Assignment - Print word for word the first line of the records below and every following line through the one containing "odd, ALU.is_ge, ALU.mult)"; print nothing else.

[Start of Attachment]

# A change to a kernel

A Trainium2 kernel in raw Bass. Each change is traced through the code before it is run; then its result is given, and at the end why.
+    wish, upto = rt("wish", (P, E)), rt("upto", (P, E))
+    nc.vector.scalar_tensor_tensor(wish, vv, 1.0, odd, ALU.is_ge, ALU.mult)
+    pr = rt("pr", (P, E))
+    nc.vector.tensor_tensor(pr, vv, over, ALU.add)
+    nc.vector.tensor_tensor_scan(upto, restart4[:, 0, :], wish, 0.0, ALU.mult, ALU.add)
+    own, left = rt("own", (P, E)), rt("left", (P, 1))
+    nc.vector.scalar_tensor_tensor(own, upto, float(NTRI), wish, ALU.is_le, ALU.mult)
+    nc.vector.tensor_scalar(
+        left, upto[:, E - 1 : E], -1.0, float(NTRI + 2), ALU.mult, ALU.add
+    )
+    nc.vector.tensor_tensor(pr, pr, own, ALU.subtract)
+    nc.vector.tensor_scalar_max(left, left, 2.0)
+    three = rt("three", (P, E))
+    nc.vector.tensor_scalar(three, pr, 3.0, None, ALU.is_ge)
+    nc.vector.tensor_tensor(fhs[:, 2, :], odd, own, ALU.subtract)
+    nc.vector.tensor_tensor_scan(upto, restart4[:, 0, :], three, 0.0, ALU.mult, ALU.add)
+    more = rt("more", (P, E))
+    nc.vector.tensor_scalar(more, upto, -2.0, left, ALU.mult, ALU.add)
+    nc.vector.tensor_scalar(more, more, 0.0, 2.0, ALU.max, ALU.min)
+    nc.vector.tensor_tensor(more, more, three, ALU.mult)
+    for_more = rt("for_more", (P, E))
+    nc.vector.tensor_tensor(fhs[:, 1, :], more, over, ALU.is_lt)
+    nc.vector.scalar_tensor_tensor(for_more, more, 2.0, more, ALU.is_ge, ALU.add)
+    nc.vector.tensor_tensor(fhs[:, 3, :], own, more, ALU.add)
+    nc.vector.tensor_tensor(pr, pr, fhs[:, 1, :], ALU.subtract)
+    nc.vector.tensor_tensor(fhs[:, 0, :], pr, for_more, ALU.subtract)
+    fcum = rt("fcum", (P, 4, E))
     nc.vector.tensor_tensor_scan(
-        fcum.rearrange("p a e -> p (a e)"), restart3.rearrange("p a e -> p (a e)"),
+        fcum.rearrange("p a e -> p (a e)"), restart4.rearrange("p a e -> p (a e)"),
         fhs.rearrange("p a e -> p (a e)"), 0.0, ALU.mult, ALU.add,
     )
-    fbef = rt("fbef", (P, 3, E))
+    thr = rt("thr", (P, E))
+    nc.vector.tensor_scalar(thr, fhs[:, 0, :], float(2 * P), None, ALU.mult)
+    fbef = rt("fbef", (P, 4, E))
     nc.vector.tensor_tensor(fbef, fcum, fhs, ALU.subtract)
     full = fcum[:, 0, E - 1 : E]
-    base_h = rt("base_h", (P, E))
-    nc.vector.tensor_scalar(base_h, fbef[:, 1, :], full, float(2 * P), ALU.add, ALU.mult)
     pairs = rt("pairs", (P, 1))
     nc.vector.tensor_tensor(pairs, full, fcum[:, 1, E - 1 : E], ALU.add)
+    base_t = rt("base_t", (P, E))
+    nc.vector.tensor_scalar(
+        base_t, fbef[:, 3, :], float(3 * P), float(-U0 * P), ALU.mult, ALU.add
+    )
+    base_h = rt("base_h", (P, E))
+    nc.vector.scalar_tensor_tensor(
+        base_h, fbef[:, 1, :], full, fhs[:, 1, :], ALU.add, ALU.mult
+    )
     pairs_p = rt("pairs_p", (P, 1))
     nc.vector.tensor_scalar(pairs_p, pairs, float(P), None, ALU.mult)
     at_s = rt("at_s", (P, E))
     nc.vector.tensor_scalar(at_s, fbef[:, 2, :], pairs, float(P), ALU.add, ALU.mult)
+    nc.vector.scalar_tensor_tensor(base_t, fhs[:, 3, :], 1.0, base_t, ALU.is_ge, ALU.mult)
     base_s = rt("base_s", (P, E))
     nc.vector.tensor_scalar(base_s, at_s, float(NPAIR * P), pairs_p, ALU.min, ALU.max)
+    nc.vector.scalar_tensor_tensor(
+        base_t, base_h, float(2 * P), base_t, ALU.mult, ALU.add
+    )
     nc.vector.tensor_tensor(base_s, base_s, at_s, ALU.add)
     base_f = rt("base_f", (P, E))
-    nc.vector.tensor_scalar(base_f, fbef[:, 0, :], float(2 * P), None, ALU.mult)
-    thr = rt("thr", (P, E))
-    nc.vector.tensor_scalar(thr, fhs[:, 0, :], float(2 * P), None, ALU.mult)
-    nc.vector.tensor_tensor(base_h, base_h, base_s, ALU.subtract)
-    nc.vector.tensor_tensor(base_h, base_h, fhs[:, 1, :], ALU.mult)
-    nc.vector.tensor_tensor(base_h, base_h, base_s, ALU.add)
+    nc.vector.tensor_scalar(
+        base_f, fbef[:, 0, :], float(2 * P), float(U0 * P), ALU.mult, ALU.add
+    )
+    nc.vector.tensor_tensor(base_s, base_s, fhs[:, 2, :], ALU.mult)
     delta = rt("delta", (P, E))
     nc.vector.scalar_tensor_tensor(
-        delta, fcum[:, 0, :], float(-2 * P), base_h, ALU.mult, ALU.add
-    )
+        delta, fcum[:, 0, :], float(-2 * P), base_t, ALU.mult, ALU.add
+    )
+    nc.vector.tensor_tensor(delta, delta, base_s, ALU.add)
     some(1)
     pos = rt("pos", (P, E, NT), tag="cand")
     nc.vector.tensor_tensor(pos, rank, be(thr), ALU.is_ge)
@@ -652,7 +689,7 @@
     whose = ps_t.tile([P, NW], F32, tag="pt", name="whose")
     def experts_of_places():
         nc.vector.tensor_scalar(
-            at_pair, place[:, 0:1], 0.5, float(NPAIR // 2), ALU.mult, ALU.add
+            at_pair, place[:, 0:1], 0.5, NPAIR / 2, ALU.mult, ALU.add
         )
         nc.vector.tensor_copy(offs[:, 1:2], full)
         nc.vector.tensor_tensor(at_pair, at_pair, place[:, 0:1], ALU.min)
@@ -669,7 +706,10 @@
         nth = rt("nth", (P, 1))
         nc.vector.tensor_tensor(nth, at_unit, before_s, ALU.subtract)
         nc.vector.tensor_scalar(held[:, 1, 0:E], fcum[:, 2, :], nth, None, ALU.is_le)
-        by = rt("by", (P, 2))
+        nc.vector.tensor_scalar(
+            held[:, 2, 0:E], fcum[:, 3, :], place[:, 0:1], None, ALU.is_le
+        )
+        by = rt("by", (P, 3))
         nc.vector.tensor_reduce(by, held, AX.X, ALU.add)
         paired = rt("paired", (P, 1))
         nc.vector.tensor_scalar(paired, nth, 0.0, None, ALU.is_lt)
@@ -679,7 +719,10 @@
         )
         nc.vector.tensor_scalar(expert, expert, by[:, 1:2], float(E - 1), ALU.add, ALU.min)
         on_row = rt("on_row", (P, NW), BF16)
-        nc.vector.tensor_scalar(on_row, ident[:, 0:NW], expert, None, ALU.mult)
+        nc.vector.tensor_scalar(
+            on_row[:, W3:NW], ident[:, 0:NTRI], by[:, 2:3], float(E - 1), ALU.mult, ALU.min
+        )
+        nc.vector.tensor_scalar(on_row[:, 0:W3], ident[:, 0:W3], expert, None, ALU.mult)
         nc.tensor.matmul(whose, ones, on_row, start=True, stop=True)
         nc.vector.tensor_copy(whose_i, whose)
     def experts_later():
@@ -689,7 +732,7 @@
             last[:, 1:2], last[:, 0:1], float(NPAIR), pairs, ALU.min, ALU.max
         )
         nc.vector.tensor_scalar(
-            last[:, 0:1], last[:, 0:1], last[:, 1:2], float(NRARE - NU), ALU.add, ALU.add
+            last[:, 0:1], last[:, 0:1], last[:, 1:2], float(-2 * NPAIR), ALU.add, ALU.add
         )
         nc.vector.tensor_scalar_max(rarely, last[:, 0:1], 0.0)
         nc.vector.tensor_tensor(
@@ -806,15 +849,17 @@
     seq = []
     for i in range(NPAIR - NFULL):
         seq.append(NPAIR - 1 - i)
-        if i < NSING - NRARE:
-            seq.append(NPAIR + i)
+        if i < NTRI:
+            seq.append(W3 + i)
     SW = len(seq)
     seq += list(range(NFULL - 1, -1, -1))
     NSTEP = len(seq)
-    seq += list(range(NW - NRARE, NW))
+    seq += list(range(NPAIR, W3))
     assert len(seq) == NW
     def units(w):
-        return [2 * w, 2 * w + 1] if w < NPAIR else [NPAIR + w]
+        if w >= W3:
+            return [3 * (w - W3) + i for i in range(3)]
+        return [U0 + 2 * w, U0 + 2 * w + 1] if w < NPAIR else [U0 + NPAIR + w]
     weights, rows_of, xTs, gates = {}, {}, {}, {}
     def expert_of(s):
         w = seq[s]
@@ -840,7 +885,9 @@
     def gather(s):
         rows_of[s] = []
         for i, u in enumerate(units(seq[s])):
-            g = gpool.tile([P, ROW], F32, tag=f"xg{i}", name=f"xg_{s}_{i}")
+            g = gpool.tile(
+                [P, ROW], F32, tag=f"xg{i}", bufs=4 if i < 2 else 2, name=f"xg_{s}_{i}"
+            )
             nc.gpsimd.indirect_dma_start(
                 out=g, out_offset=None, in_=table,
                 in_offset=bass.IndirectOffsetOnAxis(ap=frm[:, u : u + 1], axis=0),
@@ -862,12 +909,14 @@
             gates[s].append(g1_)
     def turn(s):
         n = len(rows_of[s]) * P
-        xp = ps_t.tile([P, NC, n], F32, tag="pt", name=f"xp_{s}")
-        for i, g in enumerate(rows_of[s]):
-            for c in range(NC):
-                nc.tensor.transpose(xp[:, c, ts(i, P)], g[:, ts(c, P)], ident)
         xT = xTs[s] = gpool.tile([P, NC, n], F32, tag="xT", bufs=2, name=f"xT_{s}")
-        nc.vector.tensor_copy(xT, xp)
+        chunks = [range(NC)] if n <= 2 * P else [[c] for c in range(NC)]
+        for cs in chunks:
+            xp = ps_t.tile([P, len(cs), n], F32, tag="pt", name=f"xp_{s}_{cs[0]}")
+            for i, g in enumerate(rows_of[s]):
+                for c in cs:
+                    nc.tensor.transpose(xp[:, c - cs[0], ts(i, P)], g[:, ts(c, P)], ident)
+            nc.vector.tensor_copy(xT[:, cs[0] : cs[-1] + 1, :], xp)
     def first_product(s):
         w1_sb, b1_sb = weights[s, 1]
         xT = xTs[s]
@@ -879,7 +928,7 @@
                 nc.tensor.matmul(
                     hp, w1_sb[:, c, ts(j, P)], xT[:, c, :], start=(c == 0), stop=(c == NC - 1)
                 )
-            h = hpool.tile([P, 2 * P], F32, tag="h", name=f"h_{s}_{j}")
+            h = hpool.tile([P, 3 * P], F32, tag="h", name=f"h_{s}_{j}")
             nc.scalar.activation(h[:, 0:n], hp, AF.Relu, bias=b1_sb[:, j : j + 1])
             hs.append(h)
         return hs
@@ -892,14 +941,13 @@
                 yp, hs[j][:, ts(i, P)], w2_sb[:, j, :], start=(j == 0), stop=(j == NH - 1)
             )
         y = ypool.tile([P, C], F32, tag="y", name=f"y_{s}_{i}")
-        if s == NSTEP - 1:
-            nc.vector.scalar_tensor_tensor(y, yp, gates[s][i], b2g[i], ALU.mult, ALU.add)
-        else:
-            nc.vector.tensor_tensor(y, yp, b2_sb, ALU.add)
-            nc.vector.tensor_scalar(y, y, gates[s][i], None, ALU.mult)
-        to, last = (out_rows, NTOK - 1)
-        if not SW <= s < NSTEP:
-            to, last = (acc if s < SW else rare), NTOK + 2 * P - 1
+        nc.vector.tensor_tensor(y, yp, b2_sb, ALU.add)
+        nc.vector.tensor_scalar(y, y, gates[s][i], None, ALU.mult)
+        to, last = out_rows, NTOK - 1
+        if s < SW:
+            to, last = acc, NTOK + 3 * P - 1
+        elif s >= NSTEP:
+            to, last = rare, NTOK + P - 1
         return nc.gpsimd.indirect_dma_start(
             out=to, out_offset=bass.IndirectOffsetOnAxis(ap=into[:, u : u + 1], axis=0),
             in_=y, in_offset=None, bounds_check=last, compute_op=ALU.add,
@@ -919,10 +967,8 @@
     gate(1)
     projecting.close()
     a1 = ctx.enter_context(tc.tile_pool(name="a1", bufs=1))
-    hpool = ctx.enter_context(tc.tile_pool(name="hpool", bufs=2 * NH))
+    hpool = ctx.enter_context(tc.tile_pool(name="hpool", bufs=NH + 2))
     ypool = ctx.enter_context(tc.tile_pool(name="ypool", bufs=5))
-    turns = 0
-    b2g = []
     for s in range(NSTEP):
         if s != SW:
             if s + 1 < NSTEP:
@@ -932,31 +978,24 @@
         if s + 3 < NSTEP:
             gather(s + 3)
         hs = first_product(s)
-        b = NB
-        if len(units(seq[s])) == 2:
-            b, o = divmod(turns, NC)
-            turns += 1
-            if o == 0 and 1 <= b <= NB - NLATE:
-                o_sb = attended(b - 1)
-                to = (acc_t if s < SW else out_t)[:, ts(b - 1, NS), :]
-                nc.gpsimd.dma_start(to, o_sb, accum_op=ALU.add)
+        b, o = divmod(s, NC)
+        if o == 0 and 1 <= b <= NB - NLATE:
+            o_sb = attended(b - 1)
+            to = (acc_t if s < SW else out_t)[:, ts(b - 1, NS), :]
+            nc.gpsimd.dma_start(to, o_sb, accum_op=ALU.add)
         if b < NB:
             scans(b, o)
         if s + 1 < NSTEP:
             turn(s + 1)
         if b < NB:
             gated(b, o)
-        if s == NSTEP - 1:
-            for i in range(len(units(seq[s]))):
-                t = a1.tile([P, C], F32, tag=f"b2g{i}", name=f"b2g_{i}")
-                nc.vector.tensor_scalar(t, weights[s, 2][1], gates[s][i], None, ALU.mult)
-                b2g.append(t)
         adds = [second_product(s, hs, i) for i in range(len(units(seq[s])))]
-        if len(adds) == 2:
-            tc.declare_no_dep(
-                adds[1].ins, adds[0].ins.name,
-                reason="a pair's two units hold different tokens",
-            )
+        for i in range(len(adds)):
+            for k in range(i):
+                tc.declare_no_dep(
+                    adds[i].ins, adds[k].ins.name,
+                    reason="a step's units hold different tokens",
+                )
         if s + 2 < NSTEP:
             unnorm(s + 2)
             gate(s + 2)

[End of Attachment]

The completed task -
# A change to a kernel

A Trainium2 kernel in raw Bass. Each change is traced through the code before it is run; then its result is given, and at the end why.
+    wish, upto = rt("wish", (P, E)), rt("upto", (P, E))
+    nc.vector.scalar_tensor_tensor(wish, vv, 1.0, odd, ALU.is_ge, ALU.mult)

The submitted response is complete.